Venerable St. Mark's Light, begun in 1829, moved to present location in 1842.

Sunday, March 7, 2010

Wacissa Spring to Goose Pasture

This one is going to be short and sweet because I've had a full day on the water and I'm full of dinner and a cocktail or two and I'm about to crawl into bed for what's bound to be a very restful night of sleep.

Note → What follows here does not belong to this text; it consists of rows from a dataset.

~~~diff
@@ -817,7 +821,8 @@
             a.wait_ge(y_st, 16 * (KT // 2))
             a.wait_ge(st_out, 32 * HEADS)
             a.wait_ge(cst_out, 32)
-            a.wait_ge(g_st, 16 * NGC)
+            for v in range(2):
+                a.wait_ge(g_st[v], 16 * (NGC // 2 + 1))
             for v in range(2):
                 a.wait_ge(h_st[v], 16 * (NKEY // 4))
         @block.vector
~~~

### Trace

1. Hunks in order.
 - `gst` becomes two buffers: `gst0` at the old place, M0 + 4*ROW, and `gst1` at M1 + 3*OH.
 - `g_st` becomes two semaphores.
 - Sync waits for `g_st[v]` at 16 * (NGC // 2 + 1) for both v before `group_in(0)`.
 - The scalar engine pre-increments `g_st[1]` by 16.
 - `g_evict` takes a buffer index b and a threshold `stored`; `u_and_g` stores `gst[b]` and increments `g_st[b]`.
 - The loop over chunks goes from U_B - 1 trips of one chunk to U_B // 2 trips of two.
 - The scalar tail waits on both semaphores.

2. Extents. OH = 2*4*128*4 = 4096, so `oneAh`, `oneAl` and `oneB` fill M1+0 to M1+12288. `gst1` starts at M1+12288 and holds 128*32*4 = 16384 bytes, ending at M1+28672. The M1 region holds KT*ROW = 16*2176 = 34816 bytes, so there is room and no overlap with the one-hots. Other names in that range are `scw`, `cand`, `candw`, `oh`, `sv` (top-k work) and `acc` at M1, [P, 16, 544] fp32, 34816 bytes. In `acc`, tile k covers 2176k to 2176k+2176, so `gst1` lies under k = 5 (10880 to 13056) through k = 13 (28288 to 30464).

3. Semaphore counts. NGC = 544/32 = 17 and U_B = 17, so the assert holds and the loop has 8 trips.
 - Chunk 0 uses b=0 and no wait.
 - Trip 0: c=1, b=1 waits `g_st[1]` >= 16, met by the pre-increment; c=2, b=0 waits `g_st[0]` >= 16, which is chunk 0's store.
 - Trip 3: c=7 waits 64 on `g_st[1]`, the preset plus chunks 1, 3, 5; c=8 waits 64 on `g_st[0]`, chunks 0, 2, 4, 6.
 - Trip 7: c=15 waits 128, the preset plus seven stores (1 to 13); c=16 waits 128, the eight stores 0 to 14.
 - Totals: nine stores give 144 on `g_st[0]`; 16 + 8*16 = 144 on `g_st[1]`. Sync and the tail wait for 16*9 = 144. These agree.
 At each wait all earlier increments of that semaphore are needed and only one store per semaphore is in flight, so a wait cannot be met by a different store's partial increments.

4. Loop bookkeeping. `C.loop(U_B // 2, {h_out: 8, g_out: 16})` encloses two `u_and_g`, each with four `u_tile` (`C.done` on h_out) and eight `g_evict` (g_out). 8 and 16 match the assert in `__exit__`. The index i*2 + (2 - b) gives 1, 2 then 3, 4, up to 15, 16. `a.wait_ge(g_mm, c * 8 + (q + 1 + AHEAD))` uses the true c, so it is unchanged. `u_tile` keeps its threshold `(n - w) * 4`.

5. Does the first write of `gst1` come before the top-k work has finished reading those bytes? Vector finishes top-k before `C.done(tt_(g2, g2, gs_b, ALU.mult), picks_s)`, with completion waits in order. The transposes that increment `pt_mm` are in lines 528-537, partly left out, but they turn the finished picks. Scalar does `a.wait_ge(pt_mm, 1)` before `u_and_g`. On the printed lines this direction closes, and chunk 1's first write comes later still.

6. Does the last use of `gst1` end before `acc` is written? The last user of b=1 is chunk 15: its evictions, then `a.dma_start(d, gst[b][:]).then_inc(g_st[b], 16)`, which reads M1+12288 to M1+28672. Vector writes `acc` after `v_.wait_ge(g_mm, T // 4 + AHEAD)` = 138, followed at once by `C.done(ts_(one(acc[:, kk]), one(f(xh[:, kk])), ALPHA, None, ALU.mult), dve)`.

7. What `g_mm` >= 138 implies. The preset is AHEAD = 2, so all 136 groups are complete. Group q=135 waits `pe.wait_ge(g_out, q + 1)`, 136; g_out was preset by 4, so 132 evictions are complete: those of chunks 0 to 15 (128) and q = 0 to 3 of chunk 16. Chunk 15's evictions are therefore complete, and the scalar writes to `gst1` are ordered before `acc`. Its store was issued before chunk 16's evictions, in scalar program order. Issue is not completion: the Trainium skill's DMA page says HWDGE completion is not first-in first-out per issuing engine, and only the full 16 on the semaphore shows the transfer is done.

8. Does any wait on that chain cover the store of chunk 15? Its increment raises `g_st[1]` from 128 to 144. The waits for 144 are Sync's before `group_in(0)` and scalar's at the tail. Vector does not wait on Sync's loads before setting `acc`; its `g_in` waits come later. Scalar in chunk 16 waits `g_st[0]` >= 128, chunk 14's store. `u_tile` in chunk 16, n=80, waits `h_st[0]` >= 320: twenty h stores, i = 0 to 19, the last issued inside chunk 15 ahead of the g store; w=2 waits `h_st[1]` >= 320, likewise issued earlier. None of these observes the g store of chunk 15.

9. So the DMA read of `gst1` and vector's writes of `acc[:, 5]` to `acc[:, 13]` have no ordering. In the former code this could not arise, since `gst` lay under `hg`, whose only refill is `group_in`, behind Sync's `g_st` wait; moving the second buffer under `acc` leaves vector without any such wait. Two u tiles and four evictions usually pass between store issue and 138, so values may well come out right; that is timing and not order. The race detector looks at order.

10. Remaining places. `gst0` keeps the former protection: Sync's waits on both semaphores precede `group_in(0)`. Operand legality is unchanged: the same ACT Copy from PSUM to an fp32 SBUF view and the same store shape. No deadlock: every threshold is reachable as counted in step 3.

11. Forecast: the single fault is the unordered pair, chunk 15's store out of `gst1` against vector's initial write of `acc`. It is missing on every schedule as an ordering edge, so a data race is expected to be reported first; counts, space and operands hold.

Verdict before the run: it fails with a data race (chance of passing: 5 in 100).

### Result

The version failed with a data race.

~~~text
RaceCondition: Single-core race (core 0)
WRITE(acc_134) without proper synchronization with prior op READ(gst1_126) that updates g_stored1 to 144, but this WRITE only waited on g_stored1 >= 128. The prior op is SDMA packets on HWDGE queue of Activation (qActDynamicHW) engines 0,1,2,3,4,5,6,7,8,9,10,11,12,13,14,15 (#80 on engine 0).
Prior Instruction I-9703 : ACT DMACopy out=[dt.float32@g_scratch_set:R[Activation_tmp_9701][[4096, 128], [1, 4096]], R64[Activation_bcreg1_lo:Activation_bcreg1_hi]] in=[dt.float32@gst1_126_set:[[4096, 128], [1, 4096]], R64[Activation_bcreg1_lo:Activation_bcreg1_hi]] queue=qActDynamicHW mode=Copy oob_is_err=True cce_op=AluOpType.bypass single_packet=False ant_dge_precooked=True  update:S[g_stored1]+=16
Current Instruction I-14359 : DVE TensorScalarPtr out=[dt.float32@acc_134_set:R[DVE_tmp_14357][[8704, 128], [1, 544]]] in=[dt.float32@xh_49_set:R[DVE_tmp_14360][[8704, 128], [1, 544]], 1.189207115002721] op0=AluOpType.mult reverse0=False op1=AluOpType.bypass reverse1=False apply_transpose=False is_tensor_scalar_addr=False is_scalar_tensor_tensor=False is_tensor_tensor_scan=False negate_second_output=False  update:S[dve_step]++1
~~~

My very good friend and former coworker from SMKC days, Mike aka The Geezer, is down visiting for a couple days. He got in last night and we made plans to do the whole Wacissa River today, which is about 10 miles. So this morning we loaded up two cars and he and Aimee and I drove out to the spring (about a thirty minute drive) and unloaded. Then we set up the shuttle, which is a pain in the ass. From the spring it's 15 miles on FL 59 to the coastal highway (98), and then a few miles to cross the Aucilla and turn down some poorly maintained and unmarked sandy roads to the take out at Goose Pasture Recreation Area. It's about 45 mins each way, when you know exactly where you're going, which is tough without the signs (it's not impossible, but I was glad there were a couple people along the way to tell me I was headed down the correct road; important note: when you get to the fork on Goose Pasture Rd you want to stay to the left). The morning started off very chilly (frost on the cars) but warmed up so it was comfortable for Aimee to watch the stuff and read a book and watch birds while we set up the shuttle. We finally got launched a little after 11.

The river was beautiful; pretty clear despite all the recent rain. Temperature was perfect at 65 F and there was just a little S wind every now and then in the open sections. We checked Big Blue Spring for a sec and then headed downriver. Found a lunch spot just above the old dam about halfway down for a nice break in the shady woods. Finally pulled into Goose Pasture at about 4. Along the way we saw a few gators, lots of big turtles (cooters? I'll have to check the books tomorrow), little blue heron, great egret, snowy egret, common moorhen, American coot, kingfisher, red shouldered hawk, greater yellowlegs, eastern phoebe, brown pelican, cormorant, turkey vulture, heard a few barred owls (who cooks for you!?). The great egrets are in their breeding plumage and have long delicate plumes and bright green lores. They were nearly driven to extinction at the turn of the 20th century for those plumes because ladies just had to have fashionable hats.

After we pulled out Aimee spent another hour or so patiently waiting on us to get Mike's car back down there to load up. It's a great trip but a very involved shuttle. Not one I'd want to do real regularly for that reason, but the river itself is lovely.

Big thanks to Georgia at The Wilderness Way who graciously answered all my questions and offered advice and unsolicited updates on the status of the dirt roads at Goose Pasture. Go rent a kayak or take a trip with them.

Now to bed to rest up for another one tomorrow. Cheers.